他们自以为侦查行动天衣无缝——所有的船只,都被精心伪装成了普通渔船。船身刷成了常见的灰白,船舷挂着破旧的渔网,甲板上还随意堆着几筐咸鱼和鱼干,甚至连船员的穿着都刻意弄得邋里邋遢,怎么看都像是一群在近海讨生活的渔民。
他们只是在这里“打鱼”。
至少,在他们自己的设想里,是这样。
可现实却给了他们一记狠狠的耳光。
当第一声闷雷般的爆炸在海面上炸开时,整支伪装船队都懵了。
“敌袭?!”
“怎么可能——我们明明伪装成渔船在这儿侦查五年了!”
“——他们是怎么发现的?!”
混乱的嘶吼声在船舱里此起彼伏。
然而,回答他们的,只有冰冷的海水和不断从船底涌进来的高压水流。
没有任何预警,没有任何征兆,他们的船底就像被巨锤狠狠砸中,钢铁船壳在一瞬间被撕开巨大的裂口,海水疯狂倒灌,船舱里的灯光在一阵闪烁后彻底熄灭,只剩下慌乱的喊叫和急促的脚步声在黑暗中回荡。
“左舷进水!船底被击穿了!”
“堵漏!快堵漏!”
“没用的,口子太大了——我们在往下沉!”
短短几分钟,一艘伪装成渔船的武装侦察船就彻底失去了动力,船尾开始高高翘起,船头则一点点没入水中。船员们在甲板上乱作一团,有的试图放下救生艇,有的则已经被突如其来的打击吓破了胆,只能在甲板上无助地哭喊。
可这一切,都已经太晚了。
更让他们绝望的是——袭击他们的,不是海面上的军舰,而是来自深海的幽灵。
海啸级攻击潜艇001号和002号,像两条沉默的钢铁巨鲨,在数百米深的海水中缓缓游弋。
指挥舱内,灯光昏暗而安静,与海面上的混乱截然不同。
“一号目标确认沉没。
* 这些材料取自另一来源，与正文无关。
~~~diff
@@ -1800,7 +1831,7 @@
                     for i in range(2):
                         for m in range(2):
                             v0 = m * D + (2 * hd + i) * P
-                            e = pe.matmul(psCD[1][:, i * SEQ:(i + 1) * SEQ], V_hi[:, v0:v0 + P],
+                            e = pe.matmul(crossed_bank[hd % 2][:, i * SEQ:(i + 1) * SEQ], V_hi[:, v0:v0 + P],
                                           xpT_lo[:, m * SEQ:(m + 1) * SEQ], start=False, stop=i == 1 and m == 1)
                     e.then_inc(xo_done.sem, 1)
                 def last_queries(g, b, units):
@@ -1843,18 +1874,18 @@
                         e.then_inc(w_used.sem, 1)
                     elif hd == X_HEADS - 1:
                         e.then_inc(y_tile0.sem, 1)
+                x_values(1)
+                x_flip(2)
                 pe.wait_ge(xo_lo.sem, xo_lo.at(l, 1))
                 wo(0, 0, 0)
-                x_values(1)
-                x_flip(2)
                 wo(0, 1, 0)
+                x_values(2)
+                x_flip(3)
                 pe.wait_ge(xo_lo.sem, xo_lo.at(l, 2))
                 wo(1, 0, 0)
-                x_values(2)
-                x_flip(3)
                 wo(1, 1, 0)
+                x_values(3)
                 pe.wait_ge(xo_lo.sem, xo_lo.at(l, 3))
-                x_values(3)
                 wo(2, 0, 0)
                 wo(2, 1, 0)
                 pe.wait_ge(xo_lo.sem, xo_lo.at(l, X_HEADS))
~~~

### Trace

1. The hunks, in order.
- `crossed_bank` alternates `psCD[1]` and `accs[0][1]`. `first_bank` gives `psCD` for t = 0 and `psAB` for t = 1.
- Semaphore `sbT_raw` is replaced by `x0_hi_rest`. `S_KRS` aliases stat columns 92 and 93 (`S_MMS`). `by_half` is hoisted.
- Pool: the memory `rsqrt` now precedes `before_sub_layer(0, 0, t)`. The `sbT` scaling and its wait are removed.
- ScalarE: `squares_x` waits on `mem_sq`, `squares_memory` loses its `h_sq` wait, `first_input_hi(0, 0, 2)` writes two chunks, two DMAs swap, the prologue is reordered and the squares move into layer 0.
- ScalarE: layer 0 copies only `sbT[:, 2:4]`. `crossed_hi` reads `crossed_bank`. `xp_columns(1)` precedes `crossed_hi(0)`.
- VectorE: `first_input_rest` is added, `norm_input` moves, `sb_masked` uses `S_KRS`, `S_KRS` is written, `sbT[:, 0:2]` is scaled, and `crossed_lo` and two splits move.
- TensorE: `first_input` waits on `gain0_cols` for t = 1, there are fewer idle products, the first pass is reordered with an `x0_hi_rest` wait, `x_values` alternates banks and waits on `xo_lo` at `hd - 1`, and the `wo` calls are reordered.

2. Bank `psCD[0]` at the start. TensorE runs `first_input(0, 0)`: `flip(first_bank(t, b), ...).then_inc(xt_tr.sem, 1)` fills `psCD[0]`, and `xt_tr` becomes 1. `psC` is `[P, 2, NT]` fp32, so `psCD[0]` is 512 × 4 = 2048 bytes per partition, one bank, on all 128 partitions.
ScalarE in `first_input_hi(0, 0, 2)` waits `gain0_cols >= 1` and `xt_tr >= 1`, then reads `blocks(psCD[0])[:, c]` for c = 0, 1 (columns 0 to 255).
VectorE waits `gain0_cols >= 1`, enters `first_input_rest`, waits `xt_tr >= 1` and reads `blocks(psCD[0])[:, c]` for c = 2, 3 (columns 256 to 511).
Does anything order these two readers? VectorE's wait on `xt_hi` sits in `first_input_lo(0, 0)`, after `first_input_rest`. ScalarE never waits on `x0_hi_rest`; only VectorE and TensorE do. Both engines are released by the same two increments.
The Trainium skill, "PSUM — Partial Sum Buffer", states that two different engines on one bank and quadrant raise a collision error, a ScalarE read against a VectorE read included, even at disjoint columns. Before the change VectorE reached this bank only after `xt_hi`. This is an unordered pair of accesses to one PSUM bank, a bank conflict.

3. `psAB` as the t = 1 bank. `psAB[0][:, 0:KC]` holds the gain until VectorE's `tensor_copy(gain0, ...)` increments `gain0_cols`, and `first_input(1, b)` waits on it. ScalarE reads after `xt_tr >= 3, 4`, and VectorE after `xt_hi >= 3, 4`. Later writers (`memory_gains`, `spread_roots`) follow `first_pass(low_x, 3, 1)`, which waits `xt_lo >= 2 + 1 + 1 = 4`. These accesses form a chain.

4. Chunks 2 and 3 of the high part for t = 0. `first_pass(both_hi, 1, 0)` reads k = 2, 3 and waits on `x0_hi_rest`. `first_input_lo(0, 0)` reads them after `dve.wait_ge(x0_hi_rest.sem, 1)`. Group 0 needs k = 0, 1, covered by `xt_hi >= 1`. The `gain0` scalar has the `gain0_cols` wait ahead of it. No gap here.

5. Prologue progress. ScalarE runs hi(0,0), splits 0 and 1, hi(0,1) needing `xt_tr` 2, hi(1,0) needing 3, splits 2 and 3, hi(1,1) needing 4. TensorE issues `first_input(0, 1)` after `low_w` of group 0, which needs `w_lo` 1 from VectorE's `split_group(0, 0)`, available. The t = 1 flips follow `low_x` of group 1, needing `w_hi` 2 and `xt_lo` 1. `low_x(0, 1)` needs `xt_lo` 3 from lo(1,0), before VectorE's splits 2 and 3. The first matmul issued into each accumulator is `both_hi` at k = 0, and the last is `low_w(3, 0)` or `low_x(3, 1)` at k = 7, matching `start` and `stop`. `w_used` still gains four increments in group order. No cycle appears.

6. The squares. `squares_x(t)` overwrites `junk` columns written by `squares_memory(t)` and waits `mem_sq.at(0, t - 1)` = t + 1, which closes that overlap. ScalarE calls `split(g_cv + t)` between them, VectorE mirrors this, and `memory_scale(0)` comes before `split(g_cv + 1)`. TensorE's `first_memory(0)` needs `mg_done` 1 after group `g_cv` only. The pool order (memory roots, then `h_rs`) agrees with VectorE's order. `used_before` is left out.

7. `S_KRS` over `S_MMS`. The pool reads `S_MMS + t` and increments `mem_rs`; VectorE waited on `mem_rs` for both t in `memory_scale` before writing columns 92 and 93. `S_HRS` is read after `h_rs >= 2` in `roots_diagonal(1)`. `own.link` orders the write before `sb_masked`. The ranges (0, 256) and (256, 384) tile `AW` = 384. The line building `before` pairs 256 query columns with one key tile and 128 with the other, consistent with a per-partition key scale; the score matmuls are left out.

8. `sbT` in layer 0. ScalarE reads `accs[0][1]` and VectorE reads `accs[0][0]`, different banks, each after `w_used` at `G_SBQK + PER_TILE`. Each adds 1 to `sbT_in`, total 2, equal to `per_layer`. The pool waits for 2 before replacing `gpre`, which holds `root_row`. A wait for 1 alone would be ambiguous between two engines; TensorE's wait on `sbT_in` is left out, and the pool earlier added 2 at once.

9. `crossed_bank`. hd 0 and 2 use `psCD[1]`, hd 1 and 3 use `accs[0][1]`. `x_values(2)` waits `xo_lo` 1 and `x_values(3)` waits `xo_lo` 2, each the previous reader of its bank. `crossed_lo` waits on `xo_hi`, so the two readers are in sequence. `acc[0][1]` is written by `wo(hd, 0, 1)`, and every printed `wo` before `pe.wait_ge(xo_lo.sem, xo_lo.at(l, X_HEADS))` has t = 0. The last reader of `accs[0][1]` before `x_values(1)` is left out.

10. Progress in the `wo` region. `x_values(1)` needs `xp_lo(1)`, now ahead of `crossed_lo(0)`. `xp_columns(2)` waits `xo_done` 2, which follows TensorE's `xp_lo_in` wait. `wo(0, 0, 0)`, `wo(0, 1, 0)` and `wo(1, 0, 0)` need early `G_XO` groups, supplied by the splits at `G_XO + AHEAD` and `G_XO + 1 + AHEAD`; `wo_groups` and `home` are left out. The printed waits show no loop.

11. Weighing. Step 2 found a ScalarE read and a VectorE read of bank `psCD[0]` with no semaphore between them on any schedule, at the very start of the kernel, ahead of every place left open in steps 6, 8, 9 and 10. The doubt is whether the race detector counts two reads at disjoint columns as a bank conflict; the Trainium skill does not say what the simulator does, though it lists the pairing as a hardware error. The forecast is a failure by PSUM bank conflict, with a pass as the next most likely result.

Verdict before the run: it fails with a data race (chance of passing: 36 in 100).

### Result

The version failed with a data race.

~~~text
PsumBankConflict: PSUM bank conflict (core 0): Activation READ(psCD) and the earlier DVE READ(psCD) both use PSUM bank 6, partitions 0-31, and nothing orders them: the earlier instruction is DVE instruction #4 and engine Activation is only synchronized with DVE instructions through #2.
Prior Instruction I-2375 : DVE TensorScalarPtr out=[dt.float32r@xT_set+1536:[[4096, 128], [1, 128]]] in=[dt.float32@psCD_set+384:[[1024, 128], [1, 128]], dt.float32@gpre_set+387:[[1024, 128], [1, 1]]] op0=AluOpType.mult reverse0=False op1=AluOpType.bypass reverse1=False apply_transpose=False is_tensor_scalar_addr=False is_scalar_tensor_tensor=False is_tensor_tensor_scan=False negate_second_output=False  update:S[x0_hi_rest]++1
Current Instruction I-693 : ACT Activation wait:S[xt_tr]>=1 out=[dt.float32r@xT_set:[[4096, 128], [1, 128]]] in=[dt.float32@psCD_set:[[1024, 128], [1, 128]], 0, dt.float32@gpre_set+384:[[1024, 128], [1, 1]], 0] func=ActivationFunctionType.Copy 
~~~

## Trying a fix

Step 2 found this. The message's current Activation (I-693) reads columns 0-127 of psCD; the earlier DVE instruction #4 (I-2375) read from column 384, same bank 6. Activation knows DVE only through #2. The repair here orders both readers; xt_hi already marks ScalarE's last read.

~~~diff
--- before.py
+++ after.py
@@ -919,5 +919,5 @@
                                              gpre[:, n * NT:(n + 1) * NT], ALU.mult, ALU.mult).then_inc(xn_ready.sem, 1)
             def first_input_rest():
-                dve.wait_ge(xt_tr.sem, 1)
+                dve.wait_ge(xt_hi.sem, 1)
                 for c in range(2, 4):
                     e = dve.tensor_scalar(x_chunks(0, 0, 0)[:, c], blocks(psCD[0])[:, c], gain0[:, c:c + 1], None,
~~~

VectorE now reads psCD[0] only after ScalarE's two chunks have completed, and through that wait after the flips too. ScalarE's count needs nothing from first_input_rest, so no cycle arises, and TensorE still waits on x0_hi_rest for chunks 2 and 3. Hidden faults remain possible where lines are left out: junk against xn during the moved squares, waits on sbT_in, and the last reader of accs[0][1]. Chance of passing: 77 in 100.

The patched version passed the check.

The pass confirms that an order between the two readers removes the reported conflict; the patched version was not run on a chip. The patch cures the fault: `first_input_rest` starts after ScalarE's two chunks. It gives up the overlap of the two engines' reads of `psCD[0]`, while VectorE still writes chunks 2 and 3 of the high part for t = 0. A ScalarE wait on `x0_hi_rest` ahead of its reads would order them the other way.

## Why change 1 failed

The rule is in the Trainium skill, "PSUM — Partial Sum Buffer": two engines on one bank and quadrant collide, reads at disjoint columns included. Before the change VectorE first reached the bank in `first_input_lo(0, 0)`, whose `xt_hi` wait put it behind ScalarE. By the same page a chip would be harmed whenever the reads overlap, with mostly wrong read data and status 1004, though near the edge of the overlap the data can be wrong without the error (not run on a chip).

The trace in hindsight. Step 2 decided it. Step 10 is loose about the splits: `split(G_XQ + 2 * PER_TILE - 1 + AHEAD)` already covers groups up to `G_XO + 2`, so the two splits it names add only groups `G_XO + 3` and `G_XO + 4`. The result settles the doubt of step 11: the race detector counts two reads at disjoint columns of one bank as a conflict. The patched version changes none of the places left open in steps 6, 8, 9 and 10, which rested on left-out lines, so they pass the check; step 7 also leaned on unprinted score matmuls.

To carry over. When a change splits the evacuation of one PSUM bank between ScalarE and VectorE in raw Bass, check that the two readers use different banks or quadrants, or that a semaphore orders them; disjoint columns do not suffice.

”声呐兵冷静地汇报,“二号目标船底多处破损,正在缓慢下沉。”
艇长盯着前方的全息投影,投影上,几艘“渔船”的轮廓正一点点变得模糊。
“伪装得不错。”
他轻声评价了一句,语气里却没有丝毫赞赏,只有冰冷的嘲讽,
“可惜,遇到的我们的雷达。”
在他们的雷达屏幕上,这些所谓的“渔船”,无所遁形,一瞬间就能分辨出来。
“001号,攻击完成。”
“002号,攻击完成。”
两艇几乎同时发来报告。
“按计划,继续下一个目标。”艇长淡淡下令,“保持静默,下潜。”
“下潜!”
随着指令下达,潜艇内传来轻微的机械声,压载水舱缓缓注水,巨大的钢铁身躯开始向下潜行,像是一头潜入深渊的巨兽,将海面上的一切混乱与火光远远抛在身后。
他们的任务还远远没有结束。
这只是一个开始。
……
与此同时,在遥远的内陆,西北边陲的塔城,却是另一番景象。
这里已经不再是过去那个荒凉的边境小城,而是成了一个庞大而繁忙的货物集散地。
近千个巨大的储存库房整齐地排列在城外的平地上,每一座库房都有三层楼高。
库房的大门敞开着,里面堆满了各式各样的物资,有的用木箱装着,有的用麻袋扎着,还有的则是被统一码放的铁罐子。
每天,都有几十列火车从各地抵达塔城。
长长的列车在铁轨上呼啸而来,车头喷出的白色蒸汽在的空气中迅速扩散,仿佛给这座边境小城披上了一层朦胧的雾。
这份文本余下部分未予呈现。